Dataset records
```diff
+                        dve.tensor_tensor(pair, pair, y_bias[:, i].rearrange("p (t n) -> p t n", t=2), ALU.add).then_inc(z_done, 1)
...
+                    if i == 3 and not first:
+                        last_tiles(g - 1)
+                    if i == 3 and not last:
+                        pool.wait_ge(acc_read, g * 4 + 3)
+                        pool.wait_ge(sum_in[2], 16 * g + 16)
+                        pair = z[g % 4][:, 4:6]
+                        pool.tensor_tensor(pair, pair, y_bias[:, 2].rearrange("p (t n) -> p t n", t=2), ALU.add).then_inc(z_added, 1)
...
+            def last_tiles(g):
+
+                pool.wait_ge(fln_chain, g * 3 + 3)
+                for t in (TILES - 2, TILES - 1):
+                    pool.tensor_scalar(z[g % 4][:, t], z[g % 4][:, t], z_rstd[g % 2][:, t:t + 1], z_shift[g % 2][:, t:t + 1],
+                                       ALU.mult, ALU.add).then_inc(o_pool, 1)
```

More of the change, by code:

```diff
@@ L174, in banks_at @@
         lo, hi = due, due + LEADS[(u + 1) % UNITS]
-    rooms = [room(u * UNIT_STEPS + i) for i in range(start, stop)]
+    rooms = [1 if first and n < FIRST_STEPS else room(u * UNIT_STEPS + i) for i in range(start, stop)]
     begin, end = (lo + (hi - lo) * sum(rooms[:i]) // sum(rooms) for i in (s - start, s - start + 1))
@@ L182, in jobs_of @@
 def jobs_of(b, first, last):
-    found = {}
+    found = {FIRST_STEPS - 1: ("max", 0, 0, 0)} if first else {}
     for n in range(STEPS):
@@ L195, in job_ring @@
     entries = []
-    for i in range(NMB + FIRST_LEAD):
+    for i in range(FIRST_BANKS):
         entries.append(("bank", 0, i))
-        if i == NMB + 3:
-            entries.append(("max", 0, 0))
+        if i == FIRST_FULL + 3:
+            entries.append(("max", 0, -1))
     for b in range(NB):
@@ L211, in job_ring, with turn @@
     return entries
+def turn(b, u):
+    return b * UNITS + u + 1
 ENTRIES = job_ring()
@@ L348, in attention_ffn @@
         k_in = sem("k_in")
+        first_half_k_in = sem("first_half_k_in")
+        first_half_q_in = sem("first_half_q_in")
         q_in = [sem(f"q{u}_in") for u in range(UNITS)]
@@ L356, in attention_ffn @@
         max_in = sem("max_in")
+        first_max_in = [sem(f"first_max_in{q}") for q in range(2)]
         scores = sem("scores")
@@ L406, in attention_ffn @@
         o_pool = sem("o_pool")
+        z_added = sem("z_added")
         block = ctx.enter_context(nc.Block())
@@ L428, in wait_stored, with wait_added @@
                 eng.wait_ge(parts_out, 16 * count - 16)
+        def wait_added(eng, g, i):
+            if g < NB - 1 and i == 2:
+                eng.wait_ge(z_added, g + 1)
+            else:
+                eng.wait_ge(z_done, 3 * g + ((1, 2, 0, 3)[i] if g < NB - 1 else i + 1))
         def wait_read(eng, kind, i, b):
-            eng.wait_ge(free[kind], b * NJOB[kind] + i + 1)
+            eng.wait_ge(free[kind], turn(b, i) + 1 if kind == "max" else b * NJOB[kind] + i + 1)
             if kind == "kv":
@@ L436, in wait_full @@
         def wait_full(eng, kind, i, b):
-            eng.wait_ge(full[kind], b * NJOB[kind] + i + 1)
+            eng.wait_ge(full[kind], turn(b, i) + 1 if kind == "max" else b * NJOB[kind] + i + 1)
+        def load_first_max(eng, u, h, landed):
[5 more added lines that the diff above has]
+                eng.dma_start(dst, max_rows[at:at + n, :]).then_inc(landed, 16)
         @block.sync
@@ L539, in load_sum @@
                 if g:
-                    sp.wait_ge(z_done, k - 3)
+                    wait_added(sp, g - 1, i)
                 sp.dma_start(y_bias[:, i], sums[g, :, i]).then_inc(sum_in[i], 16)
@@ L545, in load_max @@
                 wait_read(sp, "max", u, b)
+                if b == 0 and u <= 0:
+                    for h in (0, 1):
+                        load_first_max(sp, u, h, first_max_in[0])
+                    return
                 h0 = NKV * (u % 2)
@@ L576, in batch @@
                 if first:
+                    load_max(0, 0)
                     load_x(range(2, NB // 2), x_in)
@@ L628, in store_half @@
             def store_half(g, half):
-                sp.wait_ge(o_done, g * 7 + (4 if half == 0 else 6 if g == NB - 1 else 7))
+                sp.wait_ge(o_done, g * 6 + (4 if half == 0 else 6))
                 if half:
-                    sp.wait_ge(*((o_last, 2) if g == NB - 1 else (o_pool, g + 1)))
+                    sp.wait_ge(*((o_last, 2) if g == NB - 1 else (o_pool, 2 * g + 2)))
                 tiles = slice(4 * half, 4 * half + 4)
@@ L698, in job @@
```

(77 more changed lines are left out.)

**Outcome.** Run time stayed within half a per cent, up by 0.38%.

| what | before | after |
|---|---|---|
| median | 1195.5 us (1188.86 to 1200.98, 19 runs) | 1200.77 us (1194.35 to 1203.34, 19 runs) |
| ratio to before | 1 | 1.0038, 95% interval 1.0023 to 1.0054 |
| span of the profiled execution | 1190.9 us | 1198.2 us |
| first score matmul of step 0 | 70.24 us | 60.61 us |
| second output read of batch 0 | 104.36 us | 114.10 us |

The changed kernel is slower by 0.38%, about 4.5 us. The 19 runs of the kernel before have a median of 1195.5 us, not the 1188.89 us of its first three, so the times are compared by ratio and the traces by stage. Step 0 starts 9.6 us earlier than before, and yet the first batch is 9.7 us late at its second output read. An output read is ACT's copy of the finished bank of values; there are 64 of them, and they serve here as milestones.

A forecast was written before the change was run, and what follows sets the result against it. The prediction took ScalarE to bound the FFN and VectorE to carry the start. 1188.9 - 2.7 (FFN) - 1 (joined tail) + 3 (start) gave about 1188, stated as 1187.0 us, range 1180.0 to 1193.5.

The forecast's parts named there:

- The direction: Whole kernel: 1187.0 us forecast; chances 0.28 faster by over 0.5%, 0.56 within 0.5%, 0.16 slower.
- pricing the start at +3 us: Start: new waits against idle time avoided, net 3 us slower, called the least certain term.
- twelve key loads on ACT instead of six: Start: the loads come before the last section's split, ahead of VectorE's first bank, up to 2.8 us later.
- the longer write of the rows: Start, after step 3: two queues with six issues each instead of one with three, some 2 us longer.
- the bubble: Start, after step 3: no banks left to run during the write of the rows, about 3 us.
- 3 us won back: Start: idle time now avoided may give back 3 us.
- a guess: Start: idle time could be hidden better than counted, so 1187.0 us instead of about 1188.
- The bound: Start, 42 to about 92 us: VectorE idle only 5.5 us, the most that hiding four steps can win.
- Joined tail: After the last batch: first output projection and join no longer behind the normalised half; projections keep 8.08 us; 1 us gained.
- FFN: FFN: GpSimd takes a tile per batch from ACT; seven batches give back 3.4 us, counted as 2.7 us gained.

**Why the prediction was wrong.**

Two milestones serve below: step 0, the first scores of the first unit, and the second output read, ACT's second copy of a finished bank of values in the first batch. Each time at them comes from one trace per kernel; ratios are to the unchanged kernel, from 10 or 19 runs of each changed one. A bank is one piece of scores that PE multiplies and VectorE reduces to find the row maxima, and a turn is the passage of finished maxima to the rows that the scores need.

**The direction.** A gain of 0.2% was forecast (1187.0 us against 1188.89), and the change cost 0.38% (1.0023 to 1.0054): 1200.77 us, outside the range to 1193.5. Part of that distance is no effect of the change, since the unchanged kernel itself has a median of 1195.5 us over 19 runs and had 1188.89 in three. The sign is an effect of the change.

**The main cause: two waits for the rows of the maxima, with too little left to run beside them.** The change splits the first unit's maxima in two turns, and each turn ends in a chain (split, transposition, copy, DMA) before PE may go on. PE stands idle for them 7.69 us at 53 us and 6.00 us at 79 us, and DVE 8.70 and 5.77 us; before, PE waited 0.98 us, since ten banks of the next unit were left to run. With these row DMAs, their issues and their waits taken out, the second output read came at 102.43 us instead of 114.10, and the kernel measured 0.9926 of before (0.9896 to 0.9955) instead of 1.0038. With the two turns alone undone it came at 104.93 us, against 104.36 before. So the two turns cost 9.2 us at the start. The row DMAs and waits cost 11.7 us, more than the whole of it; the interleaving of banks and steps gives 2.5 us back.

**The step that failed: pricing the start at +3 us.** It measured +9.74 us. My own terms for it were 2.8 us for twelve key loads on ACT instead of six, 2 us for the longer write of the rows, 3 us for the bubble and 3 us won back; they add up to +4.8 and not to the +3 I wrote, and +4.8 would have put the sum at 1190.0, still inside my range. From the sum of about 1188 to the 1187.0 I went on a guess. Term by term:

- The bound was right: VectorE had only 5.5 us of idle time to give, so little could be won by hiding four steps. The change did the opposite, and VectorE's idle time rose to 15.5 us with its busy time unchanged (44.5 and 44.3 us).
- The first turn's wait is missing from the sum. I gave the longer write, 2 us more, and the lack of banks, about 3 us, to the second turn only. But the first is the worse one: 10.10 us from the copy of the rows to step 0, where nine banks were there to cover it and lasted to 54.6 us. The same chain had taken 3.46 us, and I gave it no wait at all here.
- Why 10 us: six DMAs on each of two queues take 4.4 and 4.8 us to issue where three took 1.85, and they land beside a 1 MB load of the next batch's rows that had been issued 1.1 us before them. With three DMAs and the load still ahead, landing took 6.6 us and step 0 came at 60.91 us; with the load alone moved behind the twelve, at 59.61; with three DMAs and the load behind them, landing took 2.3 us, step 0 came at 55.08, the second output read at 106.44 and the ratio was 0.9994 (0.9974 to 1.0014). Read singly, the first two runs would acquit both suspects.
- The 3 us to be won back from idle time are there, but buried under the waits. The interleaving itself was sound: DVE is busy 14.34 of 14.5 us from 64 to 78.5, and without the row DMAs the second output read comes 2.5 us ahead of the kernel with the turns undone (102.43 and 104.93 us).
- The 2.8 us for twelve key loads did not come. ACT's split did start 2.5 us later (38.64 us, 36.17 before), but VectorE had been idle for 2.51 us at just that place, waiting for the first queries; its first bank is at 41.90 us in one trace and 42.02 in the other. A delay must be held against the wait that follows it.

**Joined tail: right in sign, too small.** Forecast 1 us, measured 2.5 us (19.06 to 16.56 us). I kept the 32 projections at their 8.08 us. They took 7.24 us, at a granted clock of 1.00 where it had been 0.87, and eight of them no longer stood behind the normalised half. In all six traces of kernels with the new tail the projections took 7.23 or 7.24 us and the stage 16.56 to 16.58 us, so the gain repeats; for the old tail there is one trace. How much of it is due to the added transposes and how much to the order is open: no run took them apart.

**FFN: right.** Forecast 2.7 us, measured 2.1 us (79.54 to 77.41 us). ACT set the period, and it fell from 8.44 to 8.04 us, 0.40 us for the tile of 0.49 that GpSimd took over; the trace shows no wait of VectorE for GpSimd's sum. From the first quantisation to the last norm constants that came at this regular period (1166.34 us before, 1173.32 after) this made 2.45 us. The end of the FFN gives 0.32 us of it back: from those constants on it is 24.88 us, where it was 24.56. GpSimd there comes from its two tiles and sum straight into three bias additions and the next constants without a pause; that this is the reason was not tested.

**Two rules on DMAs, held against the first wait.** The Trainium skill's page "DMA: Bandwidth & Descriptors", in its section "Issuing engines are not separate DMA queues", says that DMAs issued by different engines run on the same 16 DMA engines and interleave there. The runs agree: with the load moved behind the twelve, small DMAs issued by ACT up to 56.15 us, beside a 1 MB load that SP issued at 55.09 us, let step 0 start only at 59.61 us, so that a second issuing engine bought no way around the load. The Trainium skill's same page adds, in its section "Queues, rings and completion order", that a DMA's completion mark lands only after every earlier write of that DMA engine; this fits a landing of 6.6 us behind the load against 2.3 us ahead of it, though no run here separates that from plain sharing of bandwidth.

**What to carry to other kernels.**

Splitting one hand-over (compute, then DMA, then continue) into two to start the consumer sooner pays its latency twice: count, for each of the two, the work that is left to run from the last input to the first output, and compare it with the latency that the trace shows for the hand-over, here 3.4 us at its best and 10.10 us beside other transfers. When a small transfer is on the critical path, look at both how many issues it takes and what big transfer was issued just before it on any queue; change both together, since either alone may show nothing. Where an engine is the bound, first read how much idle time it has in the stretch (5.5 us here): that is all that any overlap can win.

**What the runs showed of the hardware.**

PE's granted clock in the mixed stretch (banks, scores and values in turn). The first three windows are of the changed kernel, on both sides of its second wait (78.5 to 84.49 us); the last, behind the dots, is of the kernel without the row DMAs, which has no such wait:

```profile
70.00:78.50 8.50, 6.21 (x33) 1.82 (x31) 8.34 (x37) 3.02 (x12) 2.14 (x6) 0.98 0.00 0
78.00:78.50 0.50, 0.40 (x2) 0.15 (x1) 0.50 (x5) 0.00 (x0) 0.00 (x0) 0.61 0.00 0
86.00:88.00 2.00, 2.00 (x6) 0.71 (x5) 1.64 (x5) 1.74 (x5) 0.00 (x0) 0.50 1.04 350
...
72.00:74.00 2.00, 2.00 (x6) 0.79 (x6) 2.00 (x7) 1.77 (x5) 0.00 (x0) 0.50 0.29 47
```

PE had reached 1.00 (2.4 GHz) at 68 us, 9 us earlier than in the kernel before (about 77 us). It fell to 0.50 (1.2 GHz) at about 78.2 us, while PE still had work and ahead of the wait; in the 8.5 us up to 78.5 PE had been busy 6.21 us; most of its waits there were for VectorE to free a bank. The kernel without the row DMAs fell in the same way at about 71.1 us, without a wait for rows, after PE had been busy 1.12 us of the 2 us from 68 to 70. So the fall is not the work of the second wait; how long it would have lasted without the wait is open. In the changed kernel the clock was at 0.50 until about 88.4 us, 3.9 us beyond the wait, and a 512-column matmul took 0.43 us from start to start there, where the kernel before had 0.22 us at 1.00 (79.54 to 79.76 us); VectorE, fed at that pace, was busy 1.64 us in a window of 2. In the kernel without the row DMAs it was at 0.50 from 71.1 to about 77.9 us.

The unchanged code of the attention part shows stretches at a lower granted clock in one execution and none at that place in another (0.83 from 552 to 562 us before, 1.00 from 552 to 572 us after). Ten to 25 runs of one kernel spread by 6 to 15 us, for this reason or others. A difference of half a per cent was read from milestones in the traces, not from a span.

--

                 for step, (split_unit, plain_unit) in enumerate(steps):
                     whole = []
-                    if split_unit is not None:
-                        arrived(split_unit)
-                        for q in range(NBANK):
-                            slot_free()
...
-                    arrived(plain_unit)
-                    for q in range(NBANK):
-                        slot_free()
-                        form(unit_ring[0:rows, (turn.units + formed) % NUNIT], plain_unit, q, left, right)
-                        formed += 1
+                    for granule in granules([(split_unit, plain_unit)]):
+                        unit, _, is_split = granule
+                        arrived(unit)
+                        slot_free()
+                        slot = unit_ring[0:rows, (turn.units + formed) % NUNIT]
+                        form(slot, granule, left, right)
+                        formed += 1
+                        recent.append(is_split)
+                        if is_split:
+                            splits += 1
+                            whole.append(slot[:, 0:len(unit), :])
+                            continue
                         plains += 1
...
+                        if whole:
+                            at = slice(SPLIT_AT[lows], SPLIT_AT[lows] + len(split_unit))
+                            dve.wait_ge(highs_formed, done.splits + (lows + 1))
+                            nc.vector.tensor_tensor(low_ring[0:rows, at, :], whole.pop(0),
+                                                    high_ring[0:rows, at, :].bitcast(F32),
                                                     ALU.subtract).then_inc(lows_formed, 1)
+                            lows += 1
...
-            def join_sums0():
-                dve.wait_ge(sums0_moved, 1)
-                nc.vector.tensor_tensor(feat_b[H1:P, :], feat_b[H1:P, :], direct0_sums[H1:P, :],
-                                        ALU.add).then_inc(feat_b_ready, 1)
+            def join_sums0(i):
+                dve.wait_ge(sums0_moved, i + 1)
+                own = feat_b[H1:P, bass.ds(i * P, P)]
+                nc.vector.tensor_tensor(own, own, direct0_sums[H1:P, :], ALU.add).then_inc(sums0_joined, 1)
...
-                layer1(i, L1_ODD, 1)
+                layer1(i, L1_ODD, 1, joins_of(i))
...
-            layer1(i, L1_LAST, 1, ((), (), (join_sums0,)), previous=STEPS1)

■ Your goal
Of all the entries above, retype exactly the lines from the line with "The changed kernel is" to the line with "- The direction: Whole", both included, and no others.

■ Output for this task
The changed kernel is slower by 0.38%, about 4.5 us. The 19 runs of the kernel before have a median of 1195.5 us, not the 1188.89 us of its first three, so the times are compared by ratio and the traces by stage. Step 0 starts 9.6 us earlier than before, and yet the first batch is 9.7 us late at its second output read. An output read is ACT's copy of the finished bank of values; there are 64 of them, and they serve here as milestones.

A forecast was written before the change was run, and what follows sets the result against it. The prediction took ScalarE to bound the FFN and VectorE to carry the start. 1188.9 - 2.7 (FFN) - 1 (joined tail) + 3 (start) gave about 1188, stated as 1187.0 us, range 1180.0 to 1193.5.

The forecast's parts named there:

- The direction: Whole kernel: 1187.0 us forecast; chances 0.28 faster by over 0.5%, 0.56 within 0.5%, 0.16 slower.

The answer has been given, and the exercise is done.